ASSIGNMENT.
Keep only the lines of the data below that contain "epst", and copy them.

(Records contained in a dataset)

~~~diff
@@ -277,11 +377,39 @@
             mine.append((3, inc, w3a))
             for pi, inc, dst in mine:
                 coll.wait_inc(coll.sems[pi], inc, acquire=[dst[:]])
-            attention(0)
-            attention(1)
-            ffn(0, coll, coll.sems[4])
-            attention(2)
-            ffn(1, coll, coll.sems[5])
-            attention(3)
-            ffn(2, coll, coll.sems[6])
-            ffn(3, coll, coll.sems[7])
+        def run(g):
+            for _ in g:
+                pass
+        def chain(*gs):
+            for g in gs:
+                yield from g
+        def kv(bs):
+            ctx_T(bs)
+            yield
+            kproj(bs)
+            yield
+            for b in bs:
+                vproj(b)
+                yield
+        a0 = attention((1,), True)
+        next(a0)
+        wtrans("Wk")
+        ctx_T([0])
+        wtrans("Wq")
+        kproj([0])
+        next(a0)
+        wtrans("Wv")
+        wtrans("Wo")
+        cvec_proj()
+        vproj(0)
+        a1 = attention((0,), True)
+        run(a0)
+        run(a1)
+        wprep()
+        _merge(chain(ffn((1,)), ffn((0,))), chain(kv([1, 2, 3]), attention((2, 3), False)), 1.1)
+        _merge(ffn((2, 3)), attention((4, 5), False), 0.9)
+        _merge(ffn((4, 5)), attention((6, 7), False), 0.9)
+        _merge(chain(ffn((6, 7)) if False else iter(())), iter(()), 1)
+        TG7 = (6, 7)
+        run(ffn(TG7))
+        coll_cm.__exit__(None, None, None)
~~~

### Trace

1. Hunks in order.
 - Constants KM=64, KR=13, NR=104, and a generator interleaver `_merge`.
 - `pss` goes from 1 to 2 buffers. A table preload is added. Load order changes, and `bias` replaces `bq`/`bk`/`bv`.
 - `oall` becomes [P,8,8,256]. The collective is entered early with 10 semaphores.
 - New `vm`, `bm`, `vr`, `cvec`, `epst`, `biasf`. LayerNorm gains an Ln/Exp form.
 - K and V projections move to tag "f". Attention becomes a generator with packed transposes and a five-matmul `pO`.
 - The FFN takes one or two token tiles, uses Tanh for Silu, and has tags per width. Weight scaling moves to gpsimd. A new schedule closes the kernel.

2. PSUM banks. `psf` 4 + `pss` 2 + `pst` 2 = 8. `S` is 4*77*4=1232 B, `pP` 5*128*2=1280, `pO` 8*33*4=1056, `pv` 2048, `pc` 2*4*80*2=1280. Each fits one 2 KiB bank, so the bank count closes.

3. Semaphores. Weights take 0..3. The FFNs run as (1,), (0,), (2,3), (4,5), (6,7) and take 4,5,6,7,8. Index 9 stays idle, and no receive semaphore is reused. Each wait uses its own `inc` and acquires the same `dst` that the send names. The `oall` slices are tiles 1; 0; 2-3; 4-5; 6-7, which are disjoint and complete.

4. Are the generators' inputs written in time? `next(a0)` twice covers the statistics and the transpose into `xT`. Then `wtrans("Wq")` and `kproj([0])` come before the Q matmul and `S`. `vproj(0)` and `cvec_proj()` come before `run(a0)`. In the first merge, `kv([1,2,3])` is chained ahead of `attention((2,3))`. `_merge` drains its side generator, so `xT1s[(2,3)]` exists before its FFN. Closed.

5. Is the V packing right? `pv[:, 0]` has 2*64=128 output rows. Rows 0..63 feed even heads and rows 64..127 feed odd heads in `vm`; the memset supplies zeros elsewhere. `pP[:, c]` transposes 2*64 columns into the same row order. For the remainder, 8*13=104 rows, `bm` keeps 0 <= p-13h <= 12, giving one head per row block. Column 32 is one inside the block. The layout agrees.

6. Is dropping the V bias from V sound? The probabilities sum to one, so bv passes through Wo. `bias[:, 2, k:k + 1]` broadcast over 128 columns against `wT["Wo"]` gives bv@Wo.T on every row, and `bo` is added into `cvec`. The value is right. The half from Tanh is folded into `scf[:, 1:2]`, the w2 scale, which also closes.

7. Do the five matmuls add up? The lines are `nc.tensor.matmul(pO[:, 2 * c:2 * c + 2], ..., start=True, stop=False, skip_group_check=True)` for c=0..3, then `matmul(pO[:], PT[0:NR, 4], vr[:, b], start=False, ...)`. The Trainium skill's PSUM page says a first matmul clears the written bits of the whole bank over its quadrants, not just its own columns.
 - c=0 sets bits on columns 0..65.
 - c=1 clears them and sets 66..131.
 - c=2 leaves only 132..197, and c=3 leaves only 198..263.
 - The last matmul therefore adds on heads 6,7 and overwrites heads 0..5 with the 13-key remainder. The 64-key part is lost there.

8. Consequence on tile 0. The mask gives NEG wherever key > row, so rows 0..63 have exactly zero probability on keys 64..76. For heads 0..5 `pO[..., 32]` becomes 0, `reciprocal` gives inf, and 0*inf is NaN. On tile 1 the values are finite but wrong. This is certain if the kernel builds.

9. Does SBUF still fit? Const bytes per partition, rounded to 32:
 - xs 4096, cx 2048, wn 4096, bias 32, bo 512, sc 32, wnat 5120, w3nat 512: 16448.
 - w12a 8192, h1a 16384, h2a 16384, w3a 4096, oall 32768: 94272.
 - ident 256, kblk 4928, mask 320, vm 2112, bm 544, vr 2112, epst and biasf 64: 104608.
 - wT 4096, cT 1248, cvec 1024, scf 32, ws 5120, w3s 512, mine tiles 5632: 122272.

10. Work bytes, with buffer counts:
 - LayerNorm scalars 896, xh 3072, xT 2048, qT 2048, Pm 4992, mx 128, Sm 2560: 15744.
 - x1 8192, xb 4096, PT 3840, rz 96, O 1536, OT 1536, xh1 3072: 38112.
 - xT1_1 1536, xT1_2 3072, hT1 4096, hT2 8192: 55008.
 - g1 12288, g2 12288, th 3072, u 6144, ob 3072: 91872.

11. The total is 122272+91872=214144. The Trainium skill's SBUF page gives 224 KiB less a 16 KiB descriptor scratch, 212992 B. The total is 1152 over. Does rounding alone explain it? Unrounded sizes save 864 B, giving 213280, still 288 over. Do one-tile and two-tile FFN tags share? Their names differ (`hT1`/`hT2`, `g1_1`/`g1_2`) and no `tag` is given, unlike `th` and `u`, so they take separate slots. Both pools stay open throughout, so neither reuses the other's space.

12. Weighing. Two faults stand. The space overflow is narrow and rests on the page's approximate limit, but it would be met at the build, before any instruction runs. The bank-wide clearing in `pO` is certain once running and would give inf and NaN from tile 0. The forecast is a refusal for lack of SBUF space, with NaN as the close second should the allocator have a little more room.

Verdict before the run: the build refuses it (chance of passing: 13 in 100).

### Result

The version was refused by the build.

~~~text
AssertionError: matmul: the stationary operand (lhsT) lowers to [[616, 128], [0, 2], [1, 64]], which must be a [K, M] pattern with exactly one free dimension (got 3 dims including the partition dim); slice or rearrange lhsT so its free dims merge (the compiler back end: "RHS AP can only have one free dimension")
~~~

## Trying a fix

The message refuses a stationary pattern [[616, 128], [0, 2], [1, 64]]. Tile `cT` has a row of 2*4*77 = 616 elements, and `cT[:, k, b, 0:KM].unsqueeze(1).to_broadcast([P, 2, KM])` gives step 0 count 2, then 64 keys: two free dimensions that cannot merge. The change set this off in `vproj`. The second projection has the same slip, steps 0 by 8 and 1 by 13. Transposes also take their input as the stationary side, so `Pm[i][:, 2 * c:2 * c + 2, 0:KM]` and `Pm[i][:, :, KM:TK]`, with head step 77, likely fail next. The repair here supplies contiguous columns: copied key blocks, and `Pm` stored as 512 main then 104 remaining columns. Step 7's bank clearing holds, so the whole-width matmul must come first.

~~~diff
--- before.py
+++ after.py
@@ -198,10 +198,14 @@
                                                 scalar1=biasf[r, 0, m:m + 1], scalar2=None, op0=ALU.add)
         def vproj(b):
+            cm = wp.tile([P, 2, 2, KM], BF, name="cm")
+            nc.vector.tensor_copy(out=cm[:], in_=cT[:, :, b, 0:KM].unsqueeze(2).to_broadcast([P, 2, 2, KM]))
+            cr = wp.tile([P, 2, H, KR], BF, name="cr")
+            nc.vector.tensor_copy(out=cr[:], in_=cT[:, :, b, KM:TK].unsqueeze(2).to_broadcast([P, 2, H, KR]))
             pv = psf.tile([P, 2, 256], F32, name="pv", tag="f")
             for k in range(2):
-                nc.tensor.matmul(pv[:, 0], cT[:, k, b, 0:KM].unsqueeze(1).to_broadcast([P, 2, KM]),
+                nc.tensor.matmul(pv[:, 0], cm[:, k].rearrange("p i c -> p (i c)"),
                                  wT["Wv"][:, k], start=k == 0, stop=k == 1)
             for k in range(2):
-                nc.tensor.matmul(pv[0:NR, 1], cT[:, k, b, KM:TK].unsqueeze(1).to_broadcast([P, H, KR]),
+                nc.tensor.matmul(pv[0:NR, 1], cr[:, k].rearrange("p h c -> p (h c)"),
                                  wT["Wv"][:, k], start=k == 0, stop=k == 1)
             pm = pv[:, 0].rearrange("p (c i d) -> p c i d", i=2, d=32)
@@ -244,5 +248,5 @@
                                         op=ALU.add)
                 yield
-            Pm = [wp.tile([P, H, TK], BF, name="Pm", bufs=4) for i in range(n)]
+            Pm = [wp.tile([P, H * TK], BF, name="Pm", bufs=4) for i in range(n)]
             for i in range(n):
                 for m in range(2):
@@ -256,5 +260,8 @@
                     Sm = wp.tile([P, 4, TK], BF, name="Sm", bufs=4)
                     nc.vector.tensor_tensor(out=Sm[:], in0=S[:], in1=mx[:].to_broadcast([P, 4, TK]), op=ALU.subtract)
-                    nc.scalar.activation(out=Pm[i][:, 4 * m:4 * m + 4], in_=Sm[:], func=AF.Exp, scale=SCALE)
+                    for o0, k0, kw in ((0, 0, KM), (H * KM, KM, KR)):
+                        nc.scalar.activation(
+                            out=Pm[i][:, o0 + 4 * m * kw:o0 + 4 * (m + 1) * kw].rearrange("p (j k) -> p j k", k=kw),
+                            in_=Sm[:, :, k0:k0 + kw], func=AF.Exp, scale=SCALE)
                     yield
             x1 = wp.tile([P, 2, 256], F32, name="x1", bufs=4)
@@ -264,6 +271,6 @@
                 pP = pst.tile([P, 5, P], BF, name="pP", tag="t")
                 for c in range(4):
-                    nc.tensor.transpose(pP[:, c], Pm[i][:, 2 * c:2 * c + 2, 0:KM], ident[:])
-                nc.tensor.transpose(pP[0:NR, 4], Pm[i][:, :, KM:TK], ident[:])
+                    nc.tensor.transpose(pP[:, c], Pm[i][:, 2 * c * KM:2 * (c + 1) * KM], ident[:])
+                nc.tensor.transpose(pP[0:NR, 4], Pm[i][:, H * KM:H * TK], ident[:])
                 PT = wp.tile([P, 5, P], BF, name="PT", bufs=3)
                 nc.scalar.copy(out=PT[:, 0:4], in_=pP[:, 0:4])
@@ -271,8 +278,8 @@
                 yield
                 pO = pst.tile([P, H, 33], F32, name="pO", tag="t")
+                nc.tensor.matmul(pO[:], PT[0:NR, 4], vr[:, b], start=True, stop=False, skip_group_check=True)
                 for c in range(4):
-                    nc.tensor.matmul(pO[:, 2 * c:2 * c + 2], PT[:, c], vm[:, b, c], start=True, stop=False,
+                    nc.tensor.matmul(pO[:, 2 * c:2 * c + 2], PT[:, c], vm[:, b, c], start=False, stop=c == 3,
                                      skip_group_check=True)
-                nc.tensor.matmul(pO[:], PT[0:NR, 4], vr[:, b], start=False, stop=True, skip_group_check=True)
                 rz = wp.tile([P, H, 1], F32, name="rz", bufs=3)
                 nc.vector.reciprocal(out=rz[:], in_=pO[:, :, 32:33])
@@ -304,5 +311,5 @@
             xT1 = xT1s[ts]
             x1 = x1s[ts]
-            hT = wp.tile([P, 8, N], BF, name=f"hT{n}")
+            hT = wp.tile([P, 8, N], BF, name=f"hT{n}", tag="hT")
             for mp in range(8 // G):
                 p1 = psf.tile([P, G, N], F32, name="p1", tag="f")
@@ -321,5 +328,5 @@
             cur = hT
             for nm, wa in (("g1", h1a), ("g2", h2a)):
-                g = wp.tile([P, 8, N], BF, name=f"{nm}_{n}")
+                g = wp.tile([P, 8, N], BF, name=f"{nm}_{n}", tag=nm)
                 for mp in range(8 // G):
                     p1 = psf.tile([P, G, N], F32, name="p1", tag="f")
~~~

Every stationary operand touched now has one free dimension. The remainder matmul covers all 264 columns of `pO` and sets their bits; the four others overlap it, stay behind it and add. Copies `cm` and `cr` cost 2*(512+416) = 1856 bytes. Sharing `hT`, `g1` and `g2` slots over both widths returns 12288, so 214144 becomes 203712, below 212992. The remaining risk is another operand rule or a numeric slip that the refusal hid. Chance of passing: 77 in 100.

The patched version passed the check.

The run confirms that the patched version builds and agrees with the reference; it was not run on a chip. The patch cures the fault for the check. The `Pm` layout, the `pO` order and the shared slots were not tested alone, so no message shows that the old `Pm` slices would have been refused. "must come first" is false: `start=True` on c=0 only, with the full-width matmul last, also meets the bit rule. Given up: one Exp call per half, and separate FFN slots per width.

RESULT FOR THIS TASK.
 - New `vm`, `bm`, `vr`, `cvec`, `epst`, `biasf`. LayerNorm gains an Ln/Exp form.
 - ident 256, kblk 4928, mask 320, vm 2112, bm 544, vr 2112, epst and biasf 64: 104608.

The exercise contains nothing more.